What Is Remote Online Notarization for a Mortgage Closing?
Signing a mortgage used to mean sitting across a table from a notary in person, initialing a tall stack of paper. In a growing number of places, that same signature can now happen over a video call instead.
The short answer
Remote online notarization, often shortened to RON, lets a borrower sign and notarize mortgage closing documents through a live video session rather than meeting a notary in person. The signer’s identity is verified electronically, the documents are signed digitally, and the notary witnesses the process remotely before applying an electronic notarial seal — all while every step of the session is typically recorded and retained.
How the technology works
A remote online notarization session generally starts with identity verification, which can include scanning a government-issued ID, answering knowledge-based questions pulled from public records, or both. Once identity is confirmed, the notary and signer connect over a live audio-visual link, and the signer executes the closing documents electronically while the notary watches in real time and applies an electronic seal and signature. The session is usually recorded and stored for a set retention period, creating a record that can be referenced later if a question about the closing ever comes up.

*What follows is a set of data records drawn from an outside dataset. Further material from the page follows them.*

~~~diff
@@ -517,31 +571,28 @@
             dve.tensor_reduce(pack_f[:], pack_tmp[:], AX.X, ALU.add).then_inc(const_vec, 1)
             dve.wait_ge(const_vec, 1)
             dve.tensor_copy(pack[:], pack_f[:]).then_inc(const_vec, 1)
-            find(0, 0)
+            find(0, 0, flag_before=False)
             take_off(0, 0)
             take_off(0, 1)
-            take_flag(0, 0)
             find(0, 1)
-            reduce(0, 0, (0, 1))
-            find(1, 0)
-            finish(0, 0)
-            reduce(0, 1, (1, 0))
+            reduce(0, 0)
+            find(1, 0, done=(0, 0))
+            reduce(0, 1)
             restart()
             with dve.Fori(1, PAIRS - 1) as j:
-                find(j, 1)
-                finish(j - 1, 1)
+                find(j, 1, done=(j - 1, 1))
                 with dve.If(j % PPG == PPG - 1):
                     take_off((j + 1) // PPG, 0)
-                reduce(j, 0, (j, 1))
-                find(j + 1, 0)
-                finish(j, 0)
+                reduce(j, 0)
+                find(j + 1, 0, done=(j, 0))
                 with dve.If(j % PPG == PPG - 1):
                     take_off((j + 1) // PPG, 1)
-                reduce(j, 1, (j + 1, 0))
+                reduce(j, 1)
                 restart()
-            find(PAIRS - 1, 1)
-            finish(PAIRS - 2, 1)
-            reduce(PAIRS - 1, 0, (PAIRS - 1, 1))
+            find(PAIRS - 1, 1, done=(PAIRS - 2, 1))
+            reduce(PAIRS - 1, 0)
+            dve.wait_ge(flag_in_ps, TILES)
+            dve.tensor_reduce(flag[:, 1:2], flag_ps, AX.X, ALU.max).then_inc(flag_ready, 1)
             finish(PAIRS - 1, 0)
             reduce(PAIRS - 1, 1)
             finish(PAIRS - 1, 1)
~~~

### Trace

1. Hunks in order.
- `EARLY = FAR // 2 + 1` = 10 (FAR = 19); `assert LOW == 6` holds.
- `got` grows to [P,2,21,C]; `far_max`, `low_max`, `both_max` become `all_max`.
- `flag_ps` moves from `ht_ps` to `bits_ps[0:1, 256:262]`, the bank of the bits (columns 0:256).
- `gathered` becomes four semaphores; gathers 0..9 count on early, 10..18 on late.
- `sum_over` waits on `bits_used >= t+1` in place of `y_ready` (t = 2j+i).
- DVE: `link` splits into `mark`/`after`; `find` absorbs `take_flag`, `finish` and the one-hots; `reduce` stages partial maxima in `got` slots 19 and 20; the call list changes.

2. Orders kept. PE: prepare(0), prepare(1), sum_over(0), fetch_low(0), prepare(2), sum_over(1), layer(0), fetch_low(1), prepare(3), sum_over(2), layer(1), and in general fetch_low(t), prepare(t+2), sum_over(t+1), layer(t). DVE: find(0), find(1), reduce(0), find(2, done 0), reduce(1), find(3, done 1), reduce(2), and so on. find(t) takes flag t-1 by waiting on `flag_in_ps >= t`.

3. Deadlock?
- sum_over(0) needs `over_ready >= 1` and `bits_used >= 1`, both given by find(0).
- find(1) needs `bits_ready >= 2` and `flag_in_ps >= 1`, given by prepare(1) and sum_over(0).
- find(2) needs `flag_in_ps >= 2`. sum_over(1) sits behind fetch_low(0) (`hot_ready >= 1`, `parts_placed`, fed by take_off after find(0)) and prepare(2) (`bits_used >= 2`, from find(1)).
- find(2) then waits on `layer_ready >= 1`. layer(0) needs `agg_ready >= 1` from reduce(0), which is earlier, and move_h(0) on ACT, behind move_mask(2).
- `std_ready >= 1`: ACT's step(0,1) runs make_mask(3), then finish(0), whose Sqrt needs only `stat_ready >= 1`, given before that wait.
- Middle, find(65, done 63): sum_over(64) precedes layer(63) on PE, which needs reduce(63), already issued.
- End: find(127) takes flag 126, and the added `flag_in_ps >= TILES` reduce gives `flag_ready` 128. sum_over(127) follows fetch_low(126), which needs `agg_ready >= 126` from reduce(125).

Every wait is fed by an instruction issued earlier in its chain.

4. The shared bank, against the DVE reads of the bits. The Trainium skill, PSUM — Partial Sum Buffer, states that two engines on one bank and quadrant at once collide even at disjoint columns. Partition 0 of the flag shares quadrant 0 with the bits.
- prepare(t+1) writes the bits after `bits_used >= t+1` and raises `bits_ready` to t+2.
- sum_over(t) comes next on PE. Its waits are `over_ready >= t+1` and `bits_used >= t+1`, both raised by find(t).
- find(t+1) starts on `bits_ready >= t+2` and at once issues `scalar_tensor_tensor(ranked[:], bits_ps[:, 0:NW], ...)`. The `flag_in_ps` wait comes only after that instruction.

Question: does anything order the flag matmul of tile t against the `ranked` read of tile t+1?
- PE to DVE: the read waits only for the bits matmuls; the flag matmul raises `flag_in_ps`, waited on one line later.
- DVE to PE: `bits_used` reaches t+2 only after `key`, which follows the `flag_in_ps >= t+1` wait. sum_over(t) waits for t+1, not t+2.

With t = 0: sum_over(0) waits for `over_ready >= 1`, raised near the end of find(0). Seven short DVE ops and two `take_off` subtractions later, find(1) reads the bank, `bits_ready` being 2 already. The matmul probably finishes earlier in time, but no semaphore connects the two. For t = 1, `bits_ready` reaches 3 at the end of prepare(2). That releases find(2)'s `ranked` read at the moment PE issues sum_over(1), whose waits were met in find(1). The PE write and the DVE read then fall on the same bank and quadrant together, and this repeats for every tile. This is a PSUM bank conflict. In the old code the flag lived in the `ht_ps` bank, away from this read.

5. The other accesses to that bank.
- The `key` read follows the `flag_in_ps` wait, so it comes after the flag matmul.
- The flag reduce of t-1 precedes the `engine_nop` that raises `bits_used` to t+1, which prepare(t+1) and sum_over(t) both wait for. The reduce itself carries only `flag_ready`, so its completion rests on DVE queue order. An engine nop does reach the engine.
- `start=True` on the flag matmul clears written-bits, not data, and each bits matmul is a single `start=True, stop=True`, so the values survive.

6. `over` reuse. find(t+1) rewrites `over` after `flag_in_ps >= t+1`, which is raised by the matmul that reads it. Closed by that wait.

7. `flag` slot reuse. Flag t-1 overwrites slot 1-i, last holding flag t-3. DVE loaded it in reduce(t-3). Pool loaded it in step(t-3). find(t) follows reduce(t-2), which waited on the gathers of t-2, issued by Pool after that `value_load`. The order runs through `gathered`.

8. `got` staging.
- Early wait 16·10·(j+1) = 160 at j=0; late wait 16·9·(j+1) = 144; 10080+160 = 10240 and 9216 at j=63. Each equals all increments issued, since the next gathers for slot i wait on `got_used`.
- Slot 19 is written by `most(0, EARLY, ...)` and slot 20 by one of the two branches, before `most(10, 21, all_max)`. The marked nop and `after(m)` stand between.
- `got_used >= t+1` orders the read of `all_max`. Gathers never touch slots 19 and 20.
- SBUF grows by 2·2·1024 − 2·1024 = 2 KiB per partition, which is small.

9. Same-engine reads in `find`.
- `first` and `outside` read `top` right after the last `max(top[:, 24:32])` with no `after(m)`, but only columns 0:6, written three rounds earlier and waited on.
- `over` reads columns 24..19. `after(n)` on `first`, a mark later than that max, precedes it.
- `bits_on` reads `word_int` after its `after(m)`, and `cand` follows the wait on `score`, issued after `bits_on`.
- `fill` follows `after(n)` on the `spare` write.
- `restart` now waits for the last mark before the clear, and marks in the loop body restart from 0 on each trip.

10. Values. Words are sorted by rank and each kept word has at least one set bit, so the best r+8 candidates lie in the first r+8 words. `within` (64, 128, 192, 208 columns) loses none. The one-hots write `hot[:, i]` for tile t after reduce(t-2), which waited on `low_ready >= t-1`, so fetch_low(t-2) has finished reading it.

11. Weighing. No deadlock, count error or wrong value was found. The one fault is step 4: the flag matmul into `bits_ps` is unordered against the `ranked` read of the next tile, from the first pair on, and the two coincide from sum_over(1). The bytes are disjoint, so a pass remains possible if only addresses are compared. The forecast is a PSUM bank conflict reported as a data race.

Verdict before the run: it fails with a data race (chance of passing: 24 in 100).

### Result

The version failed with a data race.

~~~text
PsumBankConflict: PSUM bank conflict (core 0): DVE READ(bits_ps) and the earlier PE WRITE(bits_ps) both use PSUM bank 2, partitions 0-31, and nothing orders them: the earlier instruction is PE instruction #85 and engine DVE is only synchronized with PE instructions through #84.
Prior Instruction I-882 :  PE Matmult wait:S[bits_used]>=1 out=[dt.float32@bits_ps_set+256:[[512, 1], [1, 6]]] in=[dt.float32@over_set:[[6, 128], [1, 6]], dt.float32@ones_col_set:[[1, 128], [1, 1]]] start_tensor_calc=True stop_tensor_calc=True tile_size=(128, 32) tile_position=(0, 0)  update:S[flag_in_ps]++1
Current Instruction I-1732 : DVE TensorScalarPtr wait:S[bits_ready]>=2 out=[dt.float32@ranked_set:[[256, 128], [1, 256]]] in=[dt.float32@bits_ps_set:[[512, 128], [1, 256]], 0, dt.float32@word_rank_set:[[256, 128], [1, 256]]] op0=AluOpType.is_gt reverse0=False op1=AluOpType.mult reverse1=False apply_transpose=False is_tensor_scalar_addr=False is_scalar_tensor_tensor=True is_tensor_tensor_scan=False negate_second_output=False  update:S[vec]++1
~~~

Where this option is typically available
Availability depends heavily on state law, since notarization rules and RON authorization vary by jurisdiction and change over time as more states adopt or update their own statutes. Even where RON is legally permitted, not every lender, title company, or county recording office has adopted it, so whether it’s an option for a specific closing depends on the combination of the property’s location, the lender’s systems, and local recording requirements. It’s worth confirming availability early, since not every step in a transaction can necessarily be handled this way even in a state that broadly allows it.
What still requires extra steps
RON isn’t universally interchangeable with an in-person closing. Some loan types, some lenders, and some counties still require traditional wet-ink signatures for certain documents, particularly the deed itself in jurisdictions that haven’t fully authorized electronic recording. A few practical considerations tend to come up:
- Reliable technology matters. A stable internet connection and a device with a working camera and microphone are essential, since a dropped connection mid-session can delay things.
- Not every document may qualify. Some jurisdictions allow RON for certain documents but still require in-person notarization for others in the same closing package.
- Coordination with the lender is worthwhile. Confirming in advance whether a lender or a broker working with multiple lenders supports RON avoids a last-minute scramble to arrange an in-person alternative.
Weighing convenience against limitations
The appeal of RON is straightforward: no travel, more flexible scheduling, and the ability to close from virtually anywhere with a stable internet connection. The tradeoff is that it depends on a chain of moving pieces — state law, lender systems, county recording practices — all lining up, and any one gap can mean falling back to an in-person session or a hybrid approach after a loan reaches clear to close.
What to weigh
Remote online notarization can make closing meaningfully more convenient when every piece of the puzzle supports it, but it’s not yet a universal option. Confirming eligibility with the lender and title company well before the scheduled closing date avoids discovering a gap in coverage at the last minute.